From those signals, the system extracts device identifiers: MAC addresses (a unique hardware ID for Wi-Fi) and Bluetooth addresses. Both are theoretically one-of-a-kind for each device.

However, Apple and Google have deployed MAC randomization — a defensive measure that changes these identifiers periodically so devices become harder to track. Apple added this to iPhones starting in 2014; Android followed with stronger versions by 2020. The question is whether this protection actually works against a system like Leonardo's. Research teams have found ways to re-identify randomized devices by looking at timing patterns, the specific way devices advertise themselves, or by combining data from multiple camera locations. Smartwatches and AirPods add another layer: these devices often stay connected to your phone on their own schedules, potentially providing a secondary tracking anchor even if your phone's randomization works.

ALPR networks today are operated by police departments and commercial companies like Vigilant, which runs a large network of cameras across the United States. Leonardo's sensor upgrade would fit into this existing infrastructure, turning what is currently a vehicle-tracking system into a dual system that tracks both vehicles and the people in them.

The Data Picture This Creates

When an ALPR camera photographs a plate today, it records: the plate number, the time, the location, sometimes an image. With Leonardo's upgrade, it would also record the unique device identifiers of phones, watches, and earbuds detected in that moment.

Now extend this across thousands of cameras over months. The same device identifier shows up repeatedly, moving across the city over time. That's a person's movement history, anchored not to a vehicle (which could be borrowed or rented) but to a personal device. That history can be connected to a real person through many routes: phone carrier records, app data, or simply the fact that most people name their phone something containing their actual name.

The system also identifies who is actually in the vehicle. A license plate shows the registered owner — who might not be driving it. Device identifiers show whoever is physically present. Multiple devices detected together suggest occupancy: how many people are traveling together, and where they go repeatedly.

The Defense Layer and Why It's Limited

MAC randomization was designed specifically to prevent this kind of tracking. Yet research shows the protection is incomplete.

When a device randomizes its MAC address, it still leaves traces. The sequence numbers embedded in Wi-Fi signals can be tracked. Different phones include slightly different information in how they advertise themselves — details that depend on the chipset and software they use — and those fingerprints survive address rotation. Most critically, when you have sensors positioned across a network of roadside cameras, the tight timing of when they see the same device moving from one point to another creates a correlation that randomization alone cannot obscure.
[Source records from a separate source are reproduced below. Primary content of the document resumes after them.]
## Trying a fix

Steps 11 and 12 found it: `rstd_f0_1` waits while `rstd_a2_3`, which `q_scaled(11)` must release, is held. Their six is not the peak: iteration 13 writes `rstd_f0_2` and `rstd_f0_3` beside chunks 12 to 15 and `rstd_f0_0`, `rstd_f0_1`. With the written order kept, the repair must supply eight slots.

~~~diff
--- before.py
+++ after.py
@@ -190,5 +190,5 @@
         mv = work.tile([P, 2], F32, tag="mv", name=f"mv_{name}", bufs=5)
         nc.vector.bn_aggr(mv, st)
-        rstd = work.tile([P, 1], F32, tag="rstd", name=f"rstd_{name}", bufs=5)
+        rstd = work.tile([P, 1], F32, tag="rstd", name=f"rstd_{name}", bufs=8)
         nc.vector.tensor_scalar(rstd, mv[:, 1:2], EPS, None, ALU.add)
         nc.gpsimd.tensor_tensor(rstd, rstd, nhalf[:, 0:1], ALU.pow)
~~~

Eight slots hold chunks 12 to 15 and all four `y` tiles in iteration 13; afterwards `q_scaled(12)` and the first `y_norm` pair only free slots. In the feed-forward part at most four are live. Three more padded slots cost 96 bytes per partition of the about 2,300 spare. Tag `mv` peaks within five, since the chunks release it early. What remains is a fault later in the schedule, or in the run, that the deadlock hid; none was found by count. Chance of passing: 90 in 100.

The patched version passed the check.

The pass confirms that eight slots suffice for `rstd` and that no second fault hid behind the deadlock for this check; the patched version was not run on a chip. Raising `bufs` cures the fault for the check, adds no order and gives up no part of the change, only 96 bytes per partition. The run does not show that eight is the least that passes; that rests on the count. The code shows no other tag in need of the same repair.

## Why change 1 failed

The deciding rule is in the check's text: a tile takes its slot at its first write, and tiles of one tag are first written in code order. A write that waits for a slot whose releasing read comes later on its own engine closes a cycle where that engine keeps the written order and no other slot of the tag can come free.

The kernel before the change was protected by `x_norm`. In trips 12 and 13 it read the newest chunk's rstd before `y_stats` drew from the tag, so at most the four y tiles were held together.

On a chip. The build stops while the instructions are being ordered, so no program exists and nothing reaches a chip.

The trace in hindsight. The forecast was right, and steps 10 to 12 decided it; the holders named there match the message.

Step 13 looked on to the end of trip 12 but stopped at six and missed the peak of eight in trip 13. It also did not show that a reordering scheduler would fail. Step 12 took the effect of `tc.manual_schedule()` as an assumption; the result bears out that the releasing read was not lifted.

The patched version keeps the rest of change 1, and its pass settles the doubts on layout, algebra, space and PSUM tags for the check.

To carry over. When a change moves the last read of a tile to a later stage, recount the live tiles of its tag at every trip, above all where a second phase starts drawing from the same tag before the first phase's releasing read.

Bluetooth devices have similar weaknesses under careful analysis. Smartwatches and AirPods, because they stay bonded to a phone on their own schedule, sometimes don't rotate their identifiers at the same rate. This gives a tracker a backup signal.

The upshot: randomization makes passive tracking harder to pull off, but does not prevent it — especially for an organization with access to data from multiple linked camera locations.

The Legal Gray Zone

The United States has no federal law that specifically prohibits collecting these wireless signals from public spaces. The legal traditions that might apply — like the Third-Party Doctrine, which says you have limited privacy in information you share with third parties — offer weak protection when your phone is constantly broadcasting into the air.
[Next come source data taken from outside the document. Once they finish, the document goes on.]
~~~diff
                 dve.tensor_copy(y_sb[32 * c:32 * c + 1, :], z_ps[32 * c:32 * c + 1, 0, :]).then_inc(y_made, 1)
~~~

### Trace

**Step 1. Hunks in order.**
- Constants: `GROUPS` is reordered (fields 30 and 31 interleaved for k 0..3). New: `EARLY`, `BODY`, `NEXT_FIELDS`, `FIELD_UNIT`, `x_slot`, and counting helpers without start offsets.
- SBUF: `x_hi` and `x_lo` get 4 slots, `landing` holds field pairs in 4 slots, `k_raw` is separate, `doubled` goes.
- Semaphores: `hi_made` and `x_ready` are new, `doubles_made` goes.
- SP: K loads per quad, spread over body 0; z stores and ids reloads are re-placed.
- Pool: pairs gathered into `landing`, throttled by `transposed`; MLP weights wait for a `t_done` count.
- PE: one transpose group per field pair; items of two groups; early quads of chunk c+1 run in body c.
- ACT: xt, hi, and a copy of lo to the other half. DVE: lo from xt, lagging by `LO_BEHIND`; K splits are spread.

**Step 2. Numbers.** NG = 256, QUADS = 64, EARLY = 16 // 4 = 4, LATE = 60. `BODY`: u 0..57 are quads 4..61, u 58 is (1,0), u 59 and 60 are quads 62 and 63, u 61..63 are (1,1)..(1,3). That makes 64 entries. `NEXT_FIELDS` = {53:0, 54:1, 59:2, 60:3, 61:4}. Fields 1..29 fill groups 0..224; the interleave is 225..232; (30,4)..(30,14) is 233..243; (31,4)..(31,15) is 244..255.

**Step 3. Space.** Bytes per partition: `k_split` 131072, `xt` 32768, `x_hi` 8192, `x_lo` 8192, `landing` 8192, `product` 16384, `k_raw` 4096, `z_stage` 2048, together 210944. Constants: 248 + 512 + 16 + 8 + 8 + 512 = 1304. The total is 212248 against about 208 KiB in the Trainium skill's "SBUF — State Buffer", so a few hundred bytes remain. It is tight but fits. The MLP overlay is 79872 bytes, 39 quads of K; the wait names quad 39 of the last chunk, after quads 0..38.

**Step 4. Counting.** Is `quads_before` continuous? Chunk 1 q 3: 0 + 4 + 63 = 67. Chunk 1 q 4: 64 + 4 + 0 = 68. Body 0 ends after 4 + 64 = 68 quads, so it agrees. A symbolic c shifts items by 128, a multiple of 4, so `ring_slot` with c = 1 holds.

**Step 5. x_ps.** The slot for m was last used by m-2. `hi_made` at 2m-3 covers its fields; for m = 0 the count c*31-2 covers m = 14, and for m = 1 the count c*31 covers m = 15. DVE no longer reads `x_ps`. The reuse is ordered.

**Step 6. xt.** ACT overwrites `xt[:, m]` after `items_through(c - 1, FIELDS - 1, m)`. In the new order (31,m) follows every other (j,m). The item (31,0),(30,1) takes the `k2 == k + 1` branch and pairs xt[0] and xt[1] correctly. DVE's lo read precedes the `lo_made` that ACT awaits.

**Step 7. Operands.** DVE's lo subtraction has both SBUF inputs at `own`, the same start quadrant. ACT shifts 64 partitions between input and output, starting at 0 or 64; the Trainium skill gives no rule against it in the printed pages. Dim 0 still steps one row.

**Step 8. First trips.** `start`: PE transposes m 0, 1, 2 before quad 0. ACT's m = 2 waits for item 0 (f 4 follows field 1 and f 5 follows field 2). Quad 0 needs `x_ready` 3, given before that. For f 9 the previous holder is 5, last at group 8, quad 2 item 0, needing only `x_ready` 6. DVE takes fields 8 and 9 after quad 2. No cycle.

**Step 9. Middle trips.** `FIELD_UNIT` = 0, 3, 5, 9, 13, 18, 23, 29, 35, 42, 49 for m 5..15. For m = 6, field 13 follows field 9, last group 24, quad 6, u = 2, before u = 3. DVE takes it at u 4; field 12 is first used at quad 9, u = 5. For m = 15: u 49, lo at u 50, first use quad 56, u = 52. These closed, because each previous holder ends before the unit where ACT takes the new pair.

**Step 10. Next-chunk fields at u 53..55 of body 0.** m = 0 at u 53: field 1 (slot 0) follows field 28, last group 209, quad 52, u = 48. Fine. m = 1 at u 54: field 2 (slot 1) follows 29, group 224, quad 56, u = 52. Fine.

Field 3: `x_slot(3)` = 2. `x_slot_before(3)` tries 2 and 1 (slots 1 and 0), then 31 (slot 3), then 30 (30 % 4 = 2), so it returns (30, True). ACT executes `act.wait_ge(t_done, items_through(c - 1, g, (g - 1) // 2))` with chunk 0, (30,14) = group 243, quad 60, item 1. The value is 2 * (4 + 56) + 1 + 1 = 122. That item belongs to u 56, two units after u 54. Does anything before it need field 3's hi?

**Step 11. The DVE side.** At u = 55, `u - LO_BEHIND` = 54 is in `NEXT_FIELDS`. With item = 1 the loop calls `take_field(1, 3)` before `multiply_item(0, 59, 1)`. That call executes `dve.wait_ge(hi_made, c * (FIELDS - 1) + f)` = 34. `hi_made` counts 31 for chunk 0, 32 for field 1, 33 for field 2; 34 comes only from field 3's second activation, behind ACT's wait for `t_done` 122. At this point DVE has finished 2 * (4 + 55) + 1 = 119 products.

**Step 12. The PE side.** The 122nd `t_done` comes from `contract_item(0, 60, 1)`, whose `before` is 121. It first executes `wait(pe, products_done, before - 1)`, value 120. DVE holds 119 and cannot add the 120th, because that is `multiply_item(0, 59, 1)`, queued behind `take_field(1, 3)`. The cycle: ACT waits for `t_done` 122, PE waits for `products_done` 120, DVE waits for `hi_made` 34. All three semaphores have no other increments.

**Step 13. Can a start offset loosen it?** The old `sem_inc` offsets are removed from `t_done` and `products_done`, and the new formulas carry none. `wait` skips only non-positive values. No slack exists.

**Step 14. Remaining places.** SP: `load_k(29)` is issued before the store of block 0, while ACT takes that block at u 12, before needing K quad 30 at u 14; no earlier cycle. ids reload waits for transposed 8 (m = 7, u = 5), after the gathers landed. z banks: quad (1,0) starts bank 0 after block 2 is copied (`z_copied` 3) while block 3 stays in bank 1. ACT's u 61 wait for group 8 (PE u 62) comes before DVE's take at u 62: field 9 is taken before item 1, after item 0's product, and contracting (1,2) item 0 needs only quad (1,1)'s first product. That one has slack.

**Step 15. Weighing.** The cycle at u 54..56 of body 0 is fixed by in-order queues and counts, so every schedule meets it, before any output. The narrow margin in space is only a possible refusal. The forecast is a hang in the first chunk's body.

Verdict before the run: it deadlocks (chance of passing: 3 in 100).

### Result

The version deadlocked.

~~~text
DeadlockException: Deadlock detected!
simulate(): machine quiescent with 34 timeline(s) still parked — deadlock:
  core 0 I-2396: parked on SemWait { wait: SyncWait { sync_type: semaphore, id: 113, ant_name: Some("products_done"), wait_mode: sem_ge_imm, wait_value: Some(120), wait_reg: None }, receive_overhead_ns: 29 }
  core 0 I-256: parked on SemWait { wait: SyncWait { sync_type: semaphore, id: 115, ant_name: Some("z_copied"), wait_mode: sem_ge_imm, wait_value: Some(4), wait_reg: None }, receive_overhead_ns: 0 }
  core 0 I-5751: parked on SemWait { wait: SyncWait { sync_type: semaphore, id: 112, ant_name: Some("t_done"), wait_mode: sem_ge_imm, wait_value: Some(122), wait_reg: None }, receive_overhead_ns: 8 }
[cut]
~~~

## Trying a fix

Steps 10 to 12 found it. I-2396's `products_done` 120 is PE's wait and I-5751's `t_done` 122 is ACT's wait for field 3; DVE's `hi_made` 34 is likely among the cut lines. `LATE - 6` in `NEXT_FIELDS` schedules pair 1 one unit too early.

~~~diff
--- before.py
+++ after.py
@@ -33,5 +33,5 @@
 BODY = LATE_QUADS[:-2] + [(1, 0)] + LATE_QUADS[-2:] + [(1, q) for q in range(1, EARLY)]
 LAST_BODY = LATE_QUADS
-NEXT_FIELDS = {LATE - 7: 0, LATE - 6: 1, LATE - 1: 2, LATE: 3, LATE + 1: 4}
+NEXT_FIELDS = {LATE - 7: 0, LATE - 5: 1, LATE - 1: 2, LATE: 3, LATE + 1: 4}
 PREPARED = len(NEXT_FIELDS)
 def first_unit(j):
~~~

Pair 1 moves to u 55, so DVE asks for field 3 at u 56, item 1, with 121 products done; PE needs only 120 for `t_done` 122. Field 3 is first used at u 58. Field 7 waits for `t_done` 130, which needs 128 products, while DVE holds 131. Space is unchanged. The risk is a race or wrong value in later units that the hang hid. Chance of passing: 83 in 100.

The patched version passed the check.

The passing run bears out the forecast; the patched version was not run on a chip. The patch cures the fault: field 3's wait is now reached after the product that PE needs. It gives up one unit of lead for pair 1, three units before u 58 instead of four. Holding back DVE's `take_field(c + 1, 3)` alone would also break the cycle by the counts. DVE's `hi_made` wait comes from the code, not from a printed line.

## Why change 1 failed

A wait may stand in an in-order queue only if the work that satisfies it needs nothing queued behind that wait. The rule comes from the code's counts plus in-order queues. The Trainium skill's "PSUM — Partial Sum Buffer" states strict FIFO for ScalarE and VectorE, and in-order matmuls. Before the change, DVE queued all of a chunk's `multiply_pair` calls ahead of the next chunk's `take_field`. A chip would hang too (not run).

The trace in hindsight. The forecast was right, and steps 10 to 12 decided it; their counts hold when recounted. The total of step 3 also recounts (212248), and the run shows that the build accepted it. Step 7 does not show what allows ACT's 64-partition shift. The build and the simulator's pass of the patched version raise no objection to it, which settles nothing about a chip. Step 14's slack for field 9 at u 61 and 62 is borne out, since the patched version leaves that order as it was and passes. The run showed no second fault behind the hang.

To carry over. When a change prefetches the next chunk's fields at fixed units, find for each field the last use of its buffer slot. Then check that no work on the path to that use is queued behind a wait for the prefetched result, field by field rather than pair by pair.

Some state laws touch on related issues. Illinois, California, and Washington have passed biometric and location privacy regulations, but none directly address this type of device collection.

The more important legal question is whether the Fourth Amendment — which protects against unreasonable government searches — applies. The Supreme Court's 2018 decision in Carpenter v. United States said that long-term location tracking by police requires a warrant, marking a shift away from older legal thinking. Whether roadside RF collection reaches the same constitutional bar has not been resolved by courts yet.

Here is where the private-company structure matters. If a police department collected this data directly using its own cameras, courts would likely scrutinize the practice. But if a private company like Leonardo collects it and then sells it to police, the legal constraints are much looser, at least until Congress or courts step in. Leonardo's business model fits neatly into this gap.

We Have Seen This Before

The retail industry tried this approach in the early 2010s. Companies like Euclid Analytics and RetailNext deployed Bluetooth and Wi-Fi sensors inside stores to track shopper movement and how long people spent near products — using the same passive signal-collection method Leonardo is proposing for roadside. The public reaction was sharp enough that major retailers stopped using the systems, and the FTC issued guidance.

That episode stayed contained because it happened inside private stores where operators could, in theory, post notices and offer opt-outs. A roadside deployment has none of those boundaries. There is no posted warning. There is no way to opt out except leaving your devices at home. Every driver and pedestrian is captured regardless of consent or relationship to the operator. And the data lives in commercial databases whose storage rules are set by the vendor alone.

What Comes Next

Leonardo has not yet announced when or where this system will actually go into use. The 404 Media article describes it as planned, not yet deployed at large scale.

But the technology is not complicated or particularly new. The sensor components are off-the-shelf. Integrating them with existing ALPR infrastructure is straightforward. And the economic motive is powerful: a dataset linking vehicle identity to device identity to location over time is worth significantly more to data brokers, police departments, and insurance companies than vehicle-only data.

The key signals to watch are whether state legislatures pass laws specifically regulating this kind of passive wireless collection, whether major police customers publicly commit to or reject subscribing to the enriched data, and whether Apple, Google, or chipset makers speed up their randomization defenses.

The history of surveillance technology teaches a durable lesson: once a capability exists and is deployed, whether it gets used responsibly depends almost entirely on legal rules and policy guardrails — and in this area, policy has consistently lagged behind the technology itself.